**WHAT IS EXPECTED**
As soon as the line containing "Row tile 0 now" appears in the material below, start returning lines exactly, and end with the line containing "The patched version passed the check.".

**EXTRACTED DATA**
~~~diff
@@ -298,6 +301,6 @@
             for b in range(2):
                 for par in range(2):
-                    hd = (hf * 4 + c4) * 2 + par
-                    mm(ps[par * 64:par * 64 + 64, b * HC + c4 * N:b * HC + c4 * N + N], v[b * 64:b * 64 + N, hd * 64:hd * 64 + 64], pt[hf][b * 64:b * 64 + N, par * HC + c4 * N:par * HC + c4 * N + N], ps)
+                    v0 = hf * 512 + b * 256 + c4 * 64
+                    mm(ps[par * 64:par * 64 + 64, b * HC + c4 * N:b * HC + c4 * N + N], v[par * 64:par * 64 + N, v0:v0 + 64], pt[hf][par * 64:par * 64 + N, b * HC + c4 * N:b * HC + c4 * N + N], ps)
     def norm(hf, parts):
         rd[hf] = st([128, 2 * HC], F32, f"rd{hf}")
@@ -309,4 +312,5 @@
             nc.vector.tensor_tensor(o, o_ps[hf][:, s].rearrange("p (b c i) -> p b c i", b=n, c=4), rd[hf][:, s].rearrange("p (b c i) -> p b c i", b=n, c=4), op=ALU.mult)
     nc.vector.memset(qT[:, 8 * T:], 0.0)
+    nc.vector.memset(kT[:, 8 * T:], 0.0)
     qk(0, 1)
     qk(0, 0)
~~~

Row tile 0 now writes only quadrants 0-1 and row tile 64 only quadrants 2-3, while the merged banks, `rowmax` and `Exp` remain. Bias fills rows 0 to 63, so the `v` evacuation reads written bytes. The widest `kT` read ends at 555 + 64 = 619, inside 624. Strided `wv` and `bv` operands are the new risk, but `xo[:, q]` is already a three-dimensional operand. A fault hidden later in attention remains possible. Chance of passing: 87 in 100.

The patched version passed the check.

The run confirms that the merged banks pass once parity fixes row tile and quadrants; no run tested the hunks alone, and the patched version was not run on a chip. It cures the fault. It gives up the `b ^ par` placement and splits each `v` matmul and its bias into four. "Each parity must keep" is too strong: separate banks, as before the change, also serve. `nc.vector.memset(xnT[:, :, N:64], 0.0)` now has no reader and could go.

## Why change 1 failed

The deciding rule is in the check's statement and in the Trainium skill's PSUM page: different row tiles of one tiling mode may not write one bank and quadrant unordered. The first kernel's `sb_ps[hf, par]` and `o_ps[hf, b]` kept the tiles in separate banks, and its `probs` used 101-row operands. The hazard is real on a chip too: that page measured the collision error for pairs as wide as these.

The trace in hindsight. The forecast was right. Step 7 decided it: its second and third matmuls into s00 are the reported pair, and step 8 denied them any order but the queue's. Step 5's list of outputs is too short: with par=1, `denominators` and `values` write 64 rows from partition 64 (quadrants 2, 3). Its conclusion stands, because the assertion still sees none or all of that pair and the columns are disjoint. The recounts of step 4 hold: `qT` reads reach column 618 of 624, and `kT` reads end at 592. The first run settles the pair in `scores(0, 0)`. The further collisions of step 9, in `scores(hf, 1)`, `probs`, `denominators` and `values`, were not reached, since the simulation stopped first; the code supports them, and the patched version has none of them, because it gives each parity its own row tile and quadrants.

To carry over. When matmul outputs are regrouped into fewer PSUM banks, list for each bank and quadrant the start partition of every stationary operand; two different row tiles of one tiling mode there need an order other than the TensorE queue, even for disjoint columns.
* * *
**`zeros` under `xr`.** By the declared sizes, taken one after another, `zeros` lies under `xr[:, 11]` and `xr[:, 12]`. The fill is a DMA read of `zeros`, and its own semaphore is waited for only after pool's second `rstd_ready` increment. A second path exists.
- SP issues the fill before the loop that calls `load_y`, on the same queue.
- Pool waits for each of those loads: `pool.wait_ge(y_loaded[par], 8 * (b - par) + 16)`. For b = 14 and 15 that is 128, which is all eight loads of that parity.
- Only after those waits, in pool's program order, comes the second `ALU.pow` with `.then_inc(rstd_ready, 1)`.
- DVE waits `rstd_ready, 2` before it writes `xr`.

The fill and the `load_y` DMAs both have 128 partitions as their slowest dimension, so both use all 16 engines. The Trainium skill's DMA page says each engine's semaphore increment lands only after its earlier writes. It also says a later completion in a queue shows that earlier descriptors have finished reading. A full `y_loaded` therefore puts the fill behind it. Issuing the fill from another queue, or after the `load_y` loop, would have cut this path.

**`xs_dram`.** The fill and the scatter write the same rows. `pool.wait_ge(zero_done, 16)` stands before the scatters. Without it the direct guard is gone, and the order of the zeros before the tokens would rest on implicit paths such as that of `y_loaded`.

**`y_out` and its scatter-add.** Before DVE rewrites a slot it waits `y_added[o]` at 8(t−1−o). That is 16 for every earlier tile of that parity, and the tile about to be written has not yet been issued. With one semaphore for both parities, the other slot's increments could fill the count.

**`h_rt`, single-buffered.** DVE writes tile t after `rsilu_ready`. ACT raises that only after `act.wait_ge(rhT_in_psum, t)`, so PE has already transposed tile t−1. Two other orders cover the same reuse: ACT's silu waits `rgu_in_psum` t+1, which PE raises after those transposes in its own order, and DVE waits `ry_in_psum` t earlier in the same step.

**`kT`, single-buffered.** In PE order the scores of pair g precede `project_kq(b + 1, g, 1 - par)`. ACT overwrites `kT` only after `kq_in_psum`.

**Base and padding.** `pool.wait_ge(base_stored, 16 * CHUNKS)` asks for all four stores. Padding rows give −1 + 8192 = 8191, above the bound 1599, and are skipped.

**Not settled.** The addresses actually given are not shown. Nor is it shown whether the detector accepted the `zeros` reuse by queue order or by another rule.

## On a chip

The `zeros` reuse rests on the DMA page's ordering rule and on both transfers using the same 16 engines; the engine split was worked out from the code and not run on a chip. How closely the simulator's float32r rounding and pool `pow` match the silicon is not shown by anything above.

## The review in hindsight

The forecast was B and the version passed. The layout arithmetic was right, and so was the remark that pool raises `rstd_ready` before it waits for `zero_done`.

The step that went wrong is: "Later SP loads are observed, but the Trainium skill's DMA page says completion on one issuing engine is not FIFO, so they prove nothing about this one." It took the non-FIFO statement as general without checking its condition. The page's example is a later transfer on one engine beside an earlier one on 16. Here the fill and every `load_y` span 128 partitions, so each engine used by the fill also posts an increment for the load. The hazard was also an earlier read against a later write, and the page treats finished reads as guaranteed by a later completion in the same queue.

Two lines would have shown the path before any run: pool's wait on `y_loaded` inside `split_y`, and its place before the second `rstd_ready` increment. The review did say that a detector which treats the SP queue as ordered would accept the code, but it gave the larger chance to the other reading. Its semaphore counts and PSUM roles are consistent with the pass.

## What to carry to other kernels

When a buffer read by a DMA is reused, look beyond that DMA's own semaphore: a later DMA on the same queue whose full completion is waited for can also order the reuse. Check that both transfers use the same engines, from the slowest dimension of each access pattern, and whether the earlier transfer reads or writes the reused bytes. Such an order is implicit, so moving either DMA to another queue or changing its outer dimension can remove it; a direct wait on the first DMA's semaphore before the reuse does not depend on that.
...
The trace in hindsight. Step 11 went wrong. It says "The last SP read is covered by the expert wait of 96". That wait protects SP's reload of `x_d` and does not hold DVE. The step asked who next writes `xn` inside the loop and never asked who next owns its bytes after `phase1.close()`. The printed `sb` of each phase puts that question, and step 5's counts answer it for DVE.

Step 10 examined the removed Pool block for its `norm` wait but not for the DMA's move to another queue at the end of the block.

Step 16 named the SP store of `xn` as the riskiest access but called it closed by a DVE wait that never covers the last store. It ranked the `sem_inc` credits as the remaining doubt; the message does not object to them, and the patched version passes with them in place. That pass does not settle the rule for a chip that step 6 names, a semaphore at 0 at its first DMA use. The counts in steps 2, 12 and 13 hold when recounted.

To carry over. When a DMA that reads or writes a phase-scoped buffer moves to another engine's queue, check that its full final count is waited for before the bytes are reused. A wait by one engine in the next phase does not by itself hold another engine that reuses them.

**YOUR RESPONSE**
Row tile 0 now writes only quadrants 0-1 and row tile 64 only quadrants 2-3, while the merged banks, `rowmax` and `Exp` remain. Bias fills rows 0 to 63, so the `v` evacuation reads written bytes. The widest `kT` read ends at 555 + 64 = 619, inside 624. Strided `wv` and `bv` operands are the new risk, but `xo[:, q]` is already a three-dimensional operand. A fault hidden later in attention remains possible. Chance of passing: 87 in 100.

The patched version passed the check.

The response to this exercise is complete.